What Comes After the Pandemic?
Weekly Article
Songquan Deng / Shutterstock.com
April 21, 2020
Chances are, this isn’t the first essay you’ve read about how COVID-19 will fundamentally change our world. But the disparate range of predictions, many of them contradictory, show that we have no actual idea what will happen next. We are navigating a time of overwhelming uncertainty and contingency, and the future depends very much on who acts—and where, how, and when. In short, this is a rare moment when we can truly shape our future.
The lessons of history suggest that moments of crisis force a reckoning and rethinking. When things go terribly wrong, we collectively ask whether there isn’t perhaps a better way. New ideas and structures can only rise up when old ones are cleared away.
And this is precisely what’s happening. The old shibboleths of U.S. democracy as the global model and unfettered global markets as gateways to shared prosperity have steadily rotted away over the last two decades. And the pandemic has, in one fell swoop, utterly demolished them.
So, what political and economic frameworks will we establish in their place?
The chance to reconsider the grand economic bargains of our market economy and the social safety net hasn’t been this high since the 1970s, when stagflation cleared away older economic doctrines and propelled economic policy in a more market-oriented direction. Today, the crisis is revealing the limits of that over-marketized economy. The consequences of a patchwork, market-driven healthcare system with high costs and a large uninsured population have never been clearer. The interconnectedness of the global economy, with its fragile “just-in-time” supply chains, has prompted a fundamental reconsideration of an industrial model that has long put efficiency and profits ahead of resiliency and stability. And in a major crisis, of course, there are no small-government libertarians; everyone is a Keynsian. What comes next depends whose ideas win the day.
Which takes us to politics. Political scientists have long considered high levels of economic inequality to be a fundamental threat to democracy: Support for democracy depends on faith that everyone is benefiting from the system. This faith has been breaking down for a long time, but the United States has thus far staved off a class war—largely because our hyper-polarized two-party system generated a culture war instead. This hyper-partisan culture war, of course, has engendered tremendous political dysfunction, gridlock, and a breakdown of long-standing agreements around procedural fairness and electoral legitimacy.
These conflicts are only getting worse, and 2020 is set to be yet another year of bitter, dangerous politics. The question of how we vote (by mail or in person) has become a deeply partisan issue, with Trump publicly going to war against the idea of expanding vote by mail. The basic rules of elections have become much more contested, especially this year, and almost every aspect of the COVID-19 response is being politicized, complicating and undermining our ability to unite as a nation against a common enemy (the virus).
As with our broken economy, the impetus to reconsider the fundamentals of our political system has never been greater. The pathologies of our zero-sum, winner-takes-all electoral incentives are on full display this year, with deadly consequences. It’s time to ask hard questions about why other major democracies were able to more successfully respond to the coronavirus outbreak, while it devolved into another binary, hyper-partisan battle in the United States.

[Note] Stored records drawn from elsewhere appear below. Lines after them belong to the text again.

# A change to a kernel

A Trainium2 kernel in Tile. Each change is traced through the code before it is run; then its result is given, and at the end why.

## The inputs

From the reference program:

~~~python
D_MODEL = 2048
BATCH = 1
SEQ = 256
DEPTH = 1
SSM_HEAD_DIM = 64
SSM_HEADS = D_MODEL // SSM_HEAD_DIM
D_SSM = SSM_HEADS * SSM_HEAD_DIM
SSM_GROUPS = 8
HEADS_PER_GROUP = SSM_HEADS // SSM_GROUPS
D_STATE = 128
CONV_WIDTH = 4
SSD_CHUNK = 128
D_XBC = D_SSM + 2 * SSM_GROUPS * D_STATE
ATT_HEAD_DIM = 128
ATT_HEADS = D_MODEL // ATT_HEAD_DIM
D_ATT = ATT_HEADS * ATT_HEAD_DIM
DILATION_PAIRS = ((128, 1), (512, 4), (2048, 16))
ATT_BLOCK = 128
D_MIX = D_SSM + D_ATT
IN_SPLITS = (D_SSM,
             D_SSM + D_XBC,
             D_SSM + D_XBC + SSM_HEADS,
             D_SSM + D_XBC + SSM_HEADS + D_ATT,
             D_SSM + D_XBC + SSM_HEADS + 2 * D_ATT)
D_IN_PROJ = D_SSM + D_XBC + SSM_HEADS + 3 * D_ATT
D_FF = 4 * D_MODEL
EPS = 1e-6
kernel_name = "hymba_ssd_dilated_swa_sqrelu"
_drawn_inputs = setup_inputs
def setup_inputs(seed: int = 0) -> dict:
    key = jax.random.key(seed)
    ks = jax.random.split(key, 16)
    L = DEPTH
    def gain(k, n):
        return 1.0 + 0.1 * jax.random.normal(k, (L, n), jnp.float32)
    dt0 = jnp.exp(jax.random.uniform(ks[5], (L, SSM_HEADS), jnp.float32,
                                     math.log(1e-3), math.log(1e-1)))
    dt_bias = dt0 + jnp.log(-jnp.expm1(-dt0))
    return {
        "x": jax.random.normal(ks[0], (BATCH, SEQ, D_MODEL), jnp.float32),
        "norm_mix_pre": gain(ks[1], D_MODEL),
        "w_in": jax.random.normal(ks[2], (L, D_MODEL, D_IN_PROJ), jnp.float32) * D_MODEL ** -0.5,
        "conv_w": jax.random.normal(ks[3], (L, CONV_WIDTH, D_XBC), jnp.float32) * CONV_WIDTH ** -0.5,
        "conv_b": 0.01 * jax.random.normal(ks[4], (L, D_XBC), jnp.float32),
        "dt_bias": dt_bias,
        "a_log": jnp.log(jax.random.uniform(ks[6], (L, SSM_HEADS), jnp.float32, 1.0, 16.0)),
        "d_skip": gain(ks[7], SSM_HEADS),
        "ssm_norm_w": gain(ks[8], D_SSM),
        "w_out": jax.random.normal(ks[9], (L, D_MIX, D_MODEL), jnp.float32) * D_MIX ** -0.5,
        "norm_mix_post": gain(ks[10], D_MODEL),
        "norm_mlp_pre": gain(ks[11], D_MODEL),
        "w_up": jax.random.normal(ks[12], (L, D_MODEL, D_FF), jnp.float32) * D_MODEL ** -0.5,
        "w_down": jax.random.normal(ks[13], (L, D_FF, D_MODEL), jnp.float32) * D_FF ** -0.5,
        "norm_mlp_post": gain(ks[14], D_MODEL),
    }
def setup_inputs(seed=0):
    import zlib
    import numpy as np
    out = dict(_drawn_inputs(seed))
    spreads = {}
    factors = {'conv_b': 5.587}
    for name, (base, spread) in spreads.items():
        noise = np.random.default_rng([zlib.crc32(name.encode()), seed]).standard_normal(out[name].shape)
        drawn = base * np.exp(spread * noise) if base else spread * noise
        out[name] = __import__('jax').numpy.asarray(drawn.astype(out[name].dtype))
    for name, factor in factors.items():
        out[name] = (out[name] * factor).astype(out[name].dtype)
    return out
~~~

It will take a different kind of politics not just to manage COVID-19, but to address the destabilizing inequalities it has exposed and exacerbated. And if this serves as a trial run for the disruptions and sacrifices the climate crisis will force on us, political reform demands extra urgency.
In moments like this one, our instinct is to focus first on immediate needs. This is natural and necessary—but we also can’t lose sight of the future. Uncertainty creates opportunity for a wider range of long-term outcomes—some with institutions and structures that help us be our best selves, and others that provoke our worst instincts, laying the groundwork for mass devastation.
In the wake of COVID-19, both extremes are conceivable. Our ultimate path hinges on the long- and short-term resources we invest, the conversations we have, and the political and economic choices we make. We can’t predict the future—but if we act now, and with reason and compassion, we can shape it into one that promotes collective thriving.